:: Task brief ::
Copy verbatim the block of lines in the entries below whose first line contains "The review was" and whose last line contains "## What to carry to other kernels". Leave out all other lines.

:: Records for the exercise ::
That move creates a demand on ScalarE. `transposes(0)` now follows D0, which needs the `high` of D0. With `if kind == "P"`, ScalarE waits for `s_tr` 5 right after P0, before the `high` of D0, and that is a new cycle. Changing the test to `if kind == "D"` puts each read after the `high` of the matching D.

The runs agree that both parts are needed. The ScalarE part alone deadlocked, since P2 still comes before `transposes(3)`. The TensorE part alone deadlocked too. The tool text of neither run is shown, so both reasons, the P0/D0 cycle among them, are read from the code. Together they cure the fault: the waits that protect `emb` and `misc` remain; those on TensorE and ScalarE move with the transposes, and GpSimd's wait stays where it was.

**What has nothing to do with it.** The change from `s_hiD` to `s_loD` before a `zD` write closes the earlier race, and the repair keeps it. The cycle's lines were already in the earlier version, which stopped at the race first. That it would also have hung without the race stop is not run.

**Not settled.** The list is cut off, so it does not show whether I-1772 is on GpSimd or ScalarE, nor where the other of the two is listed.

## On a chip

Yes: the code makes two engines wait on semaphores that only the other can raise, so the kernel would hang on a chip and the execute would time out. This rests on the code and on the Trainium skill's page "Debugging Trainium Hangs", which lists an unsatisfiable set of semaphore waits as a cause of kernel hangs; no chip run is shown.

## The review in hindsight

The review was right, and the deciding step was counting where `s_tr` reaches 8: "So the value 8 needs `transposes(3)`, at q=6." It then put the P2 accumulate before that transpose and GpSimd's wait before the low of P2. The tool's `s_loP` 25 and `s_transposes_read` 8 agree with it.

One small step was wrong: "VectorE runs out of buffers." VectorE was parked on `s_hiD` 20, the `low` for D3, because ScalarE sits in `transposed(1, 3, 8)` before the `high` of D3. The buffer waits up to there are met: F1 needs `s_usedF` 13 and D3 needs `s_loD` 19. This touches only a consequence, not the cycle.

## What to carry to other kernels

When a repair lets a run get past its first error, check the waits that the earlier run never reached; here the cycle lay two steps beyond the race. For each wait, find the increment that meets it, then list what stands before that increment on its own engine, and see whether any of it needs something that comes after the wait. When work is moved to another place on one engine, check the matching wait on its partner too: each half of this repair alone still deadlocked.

:: Task output ::
The review was right, and the deciding step was counting where `s_tr` reaches 8: "So the value 8 needs `transposes(3)`, at q=6." It then put the P2 accumulate before that transpose and GpSimd's wait before the low of P2. The tool's `s_loP` 25 and `s_transposes_read` 8 agree with it.

One small step was wrong: "VectorE runs out of buffers." VectorE was parked on `s_hiD` 20, the `low` for D3, because ScalarE sits in `transposed(1, 3, 8)` before the `high` of D3. The buffer waits up to there are met: F1 needs `s_usedF` 13 and D3 needs `s_loD` 19. This touches only a consequence, not the cycle.

## What to carry to other kernels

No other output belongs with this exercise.